Single by Stereophonics

from the album Keep the Village Alive
- Released: 21 July 2015
- Genre: Rock
- Length: 3:50
- Label: Stylus
- Songwriter: Kelly Jones
- Producers: Kelly Jones; Jim Lowe;

Stereophonics singles chronology
| "C'est la Vie" (2015) | "I Wanna Get Lost with You" (2015) | "Song for the Summer" (2015) |

Music video
- "I Wanna Get Lost with You" on YouTube

= I Wanna Get Lost with You =

"I Wanna Get Lost with You" is a song by Welsh rock band Stereophonics. It is the second single, released on 21 July 2015, from their ninth studio album Keep the Village Alive. Lead-singer and guitarist Kelly Jones stated the track is about "wanting to lose yourself personally, and lose yourself with somebody, and then just literally get out there." UK based webzine Gigwise released a trailer on their site for an exclusive showing of the music video on 20 July.

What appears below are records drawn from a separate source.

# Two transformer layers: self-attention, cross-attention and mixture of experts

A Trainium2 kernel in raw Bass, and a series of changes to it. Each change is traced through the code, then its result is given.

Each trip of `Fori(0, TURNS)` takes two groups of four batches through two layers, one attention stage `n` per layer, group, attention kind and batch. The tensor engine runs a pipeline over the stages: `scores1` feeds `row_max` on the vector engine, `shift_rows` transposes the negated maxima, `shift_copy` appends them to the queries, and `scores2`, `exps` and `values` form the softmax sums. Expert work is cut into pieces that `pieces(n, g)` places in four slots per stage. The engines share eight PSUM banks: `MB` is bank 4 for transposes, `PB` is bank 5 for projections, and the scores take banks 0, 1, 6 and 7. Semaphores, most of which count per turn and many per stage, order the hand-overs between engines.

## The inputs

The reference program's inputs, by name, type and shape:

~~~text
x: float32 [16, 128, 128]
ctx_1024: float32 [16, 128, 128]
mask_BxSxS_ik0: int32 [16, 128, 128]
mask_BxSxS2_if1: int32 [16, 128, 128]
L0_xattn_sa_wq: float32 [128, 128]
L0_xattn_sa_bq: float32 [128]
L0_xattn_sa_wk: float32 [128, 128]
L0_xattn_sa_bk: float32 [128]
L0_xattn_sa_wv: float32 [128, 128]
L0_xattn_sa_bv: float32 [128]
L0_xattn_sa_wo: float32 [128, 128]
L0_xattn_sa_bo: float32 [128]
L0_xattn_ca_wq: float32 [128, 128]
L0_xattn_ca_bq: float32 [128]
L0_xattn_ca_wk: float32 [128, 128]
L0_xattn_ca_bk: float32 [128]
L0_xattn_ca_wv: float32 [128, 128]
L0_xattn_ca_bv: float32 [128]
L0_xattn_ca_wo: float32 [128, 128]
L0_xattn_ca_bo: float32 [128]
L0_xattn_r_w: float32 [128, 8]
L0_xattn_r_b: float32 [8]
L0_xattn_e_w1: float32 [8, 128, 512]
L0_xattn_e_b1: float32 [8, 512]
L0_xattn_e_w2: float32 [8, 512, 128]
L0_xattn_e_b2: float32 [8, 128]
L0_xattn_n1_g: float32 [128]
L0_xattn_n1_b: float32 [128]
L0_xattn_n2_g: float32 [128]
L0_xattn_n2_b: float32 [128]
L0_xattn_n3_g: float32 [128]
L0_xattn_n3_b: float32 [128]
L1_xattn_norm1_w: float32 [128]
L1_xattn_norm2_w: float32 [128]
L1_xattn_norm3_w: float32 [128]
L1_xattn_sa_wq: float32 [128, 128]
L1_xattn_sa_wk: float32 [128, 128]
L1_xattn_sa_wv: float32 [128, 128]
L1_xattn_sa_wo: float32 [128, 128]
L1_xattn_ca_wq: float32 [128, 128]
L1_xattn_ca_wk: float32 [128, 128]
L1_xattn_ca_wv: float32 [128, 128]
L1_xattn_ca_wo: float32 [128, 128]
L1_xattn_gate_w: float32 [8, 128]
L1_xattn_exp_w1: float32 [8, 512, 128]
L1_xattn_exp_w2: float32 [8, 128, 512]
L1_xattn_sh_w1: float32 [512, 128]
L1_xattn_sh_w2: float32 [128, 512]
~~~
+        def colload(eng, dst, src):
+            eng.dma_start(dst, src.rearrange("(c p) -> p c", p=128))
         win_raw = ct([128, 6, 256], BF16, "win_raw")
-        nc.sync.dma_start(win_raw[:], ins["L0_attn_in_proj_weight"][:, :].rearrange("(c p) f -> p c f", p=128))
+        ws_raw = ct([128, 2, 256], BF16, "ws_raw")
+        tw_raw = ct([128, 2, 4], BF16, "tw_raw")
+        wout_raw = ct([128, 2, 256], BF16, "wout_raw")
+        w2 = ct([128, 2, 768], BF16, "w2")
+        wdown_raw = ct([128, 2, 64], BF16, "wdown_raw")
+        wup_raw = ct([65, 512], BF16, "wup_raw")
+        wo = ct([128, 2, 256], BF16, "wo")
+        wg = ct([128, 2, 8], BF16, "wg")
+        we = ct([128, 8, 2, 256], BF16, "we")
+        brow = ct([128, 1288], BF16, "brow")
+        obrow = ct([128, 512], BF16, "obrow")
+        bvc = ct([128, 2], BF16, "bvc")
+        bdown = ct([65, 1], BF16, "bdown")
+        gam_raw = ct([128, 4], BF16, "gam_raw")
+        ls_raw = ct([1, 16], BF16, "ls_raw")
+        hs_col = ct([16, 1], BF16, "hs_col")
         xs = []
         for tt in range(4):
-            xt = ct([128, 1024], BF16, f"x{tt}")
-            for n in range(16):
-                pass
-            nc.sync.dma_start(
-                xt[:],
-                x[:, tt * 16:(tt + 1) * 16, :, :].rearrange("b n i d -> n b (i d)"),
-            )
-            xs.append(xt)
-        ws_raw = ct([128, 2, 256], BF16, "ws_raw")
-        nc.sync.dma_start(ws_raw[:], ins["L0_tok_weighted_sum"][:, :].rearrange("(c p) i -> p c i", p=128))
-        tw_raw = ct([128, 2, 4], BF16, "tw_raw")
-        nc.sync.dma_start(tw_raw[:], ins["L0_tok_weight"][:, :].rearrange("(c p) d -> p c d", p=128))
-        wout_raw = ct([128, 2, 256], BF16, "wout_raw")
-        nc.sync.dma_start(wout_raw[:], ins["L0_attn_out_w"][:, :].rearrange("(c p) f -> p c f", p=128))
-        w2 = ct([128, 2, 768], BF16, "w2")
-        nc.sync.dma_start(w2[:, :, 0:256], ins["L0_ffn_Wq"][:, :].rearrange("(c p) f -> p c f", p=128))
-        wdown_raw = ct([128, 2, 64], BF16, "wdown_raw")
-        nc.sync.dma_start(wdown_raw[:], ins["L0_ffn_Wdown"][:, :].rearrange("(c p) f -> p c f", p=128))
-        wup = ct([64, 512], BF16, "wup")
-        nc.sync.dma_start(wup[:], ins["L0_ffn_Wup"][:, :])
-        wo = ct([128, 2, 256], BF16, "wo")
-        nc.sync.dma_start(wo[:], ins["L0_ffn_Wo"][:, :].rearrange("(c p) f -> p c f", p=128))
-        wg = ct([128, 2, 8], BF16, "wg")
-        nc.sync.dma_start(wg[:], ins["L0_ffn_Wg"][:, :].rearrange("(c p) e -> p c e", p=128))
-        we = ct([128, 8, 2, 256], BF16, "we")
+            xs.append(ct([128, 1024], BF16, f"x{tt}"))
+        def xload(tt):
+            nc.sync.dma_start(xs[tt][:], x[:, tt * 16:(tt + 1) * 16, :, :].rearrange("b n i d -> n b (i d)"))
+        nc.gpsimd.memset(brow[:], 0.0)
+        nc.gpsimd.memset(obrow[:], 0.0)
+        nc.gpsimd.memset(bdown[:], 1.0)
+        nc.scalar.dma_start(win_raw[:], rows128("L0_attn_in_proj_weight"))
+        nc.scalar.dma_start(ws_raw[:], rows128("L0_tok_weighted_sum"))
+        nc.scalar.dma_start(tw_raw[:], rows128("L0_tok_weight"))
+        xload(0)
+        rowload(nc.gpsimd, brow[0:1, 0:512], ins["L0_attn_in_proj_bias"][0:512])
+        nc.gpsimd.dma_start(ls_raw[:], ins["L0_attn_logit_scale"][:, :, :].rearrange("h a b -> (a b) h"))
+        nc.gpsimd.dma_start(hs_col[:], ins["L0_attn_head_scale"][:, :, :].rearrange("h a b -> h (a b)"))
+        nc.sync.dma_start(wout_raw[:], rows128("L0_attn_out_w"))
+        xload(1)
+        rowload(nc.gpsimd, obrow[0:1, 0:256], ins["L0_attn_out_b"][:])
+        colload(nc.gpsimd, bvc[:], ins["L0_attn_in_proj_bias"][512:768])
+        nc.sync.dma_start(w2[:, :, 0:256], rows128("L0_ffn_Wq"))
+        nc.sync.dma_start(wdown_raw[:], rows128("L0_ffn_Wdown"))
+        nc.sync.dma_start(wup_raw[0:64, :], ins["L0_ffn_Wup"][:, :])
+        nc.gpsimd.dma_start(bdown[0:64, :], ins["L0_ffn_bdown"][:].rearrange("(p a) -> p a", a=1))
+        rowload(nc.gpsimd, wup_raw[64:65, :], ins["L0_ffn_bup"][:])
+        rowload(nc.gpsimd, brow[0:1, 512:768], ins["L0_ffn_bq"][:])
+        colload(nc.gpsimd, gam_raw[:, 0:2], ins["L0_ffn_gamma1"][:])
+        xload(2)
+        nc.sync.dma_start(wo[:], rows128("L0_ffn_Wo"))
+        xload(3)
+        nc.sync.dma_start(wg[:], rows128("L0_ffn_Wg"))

The song was first played live on the opening night of the Teenage Cancer Trust 2015 concert and it had its radio debut via The Ken Bruce Show on BBC Radio 2 on 20 July.

==Music video==
The music video for "I Wanna Get Lost With You" aired on 20 July 2015 and was directed by Kelly Jones. It stars Aneurin Barnard (who was previously in the "C'est la Vie" video) along with Sophie Kennedy Clark who play unnamed characters. The opening shots are the band playing their instruments in a room filled with coloured christmas lights. By the time Jones starts singing, the first shot of Barnard is shown with him pouring shots in a bar, with the same lights shown in the background. Soon after, Kennedy Clark has arrived and is offered a shot from Barnard. After the first chorus both characters have left the bar and are shown hanging out in different scenarios: walking together in the rain, Barnard playing guitar and both of them kissing. During the song's bridge, the characters are under a bridge arguing and eventually Kennedy Clark walks away; Barnard runs after her and after talking with one another both of them make-up. The remaining shots are again both the characters hanging out kissing, riding a bike, running down a street, Kennedy Clark now playing guitar and lying in grass.

==Track listing==

Digital download
| No. | Title | Length |
|---|---|---|
| 1. | "I Wanna Get Lost With You" | 3:50 |

==Personnel==

- Stereophonics
- Kelly Jones – lead vocals, guitar
- Richard Jones – bass guitar
- Adam Zindani – guitar, backing vocals
- Jamie Morrison – drums

- Technical
- Production – Kelly Jones, Jim Lowe

==Charts==

| Chart (2015) | Peak position |
|---|---|
| Scotland (Scottish Singles Chart) | 25 |
| UK Singles (Official Charts) | 78 |
| UK Downloads (OCC) | 44 |
| UK Single Sales (OCC) | 44 |
| UK Independent Singles (OCC) | 7 |

==Certifications==

| Region | Certification | Certified units/sales |
| United Kingdom (BPI) | Silver | 200,000^{‡} |
^{‡} Sales+streaming figures based on certification alone.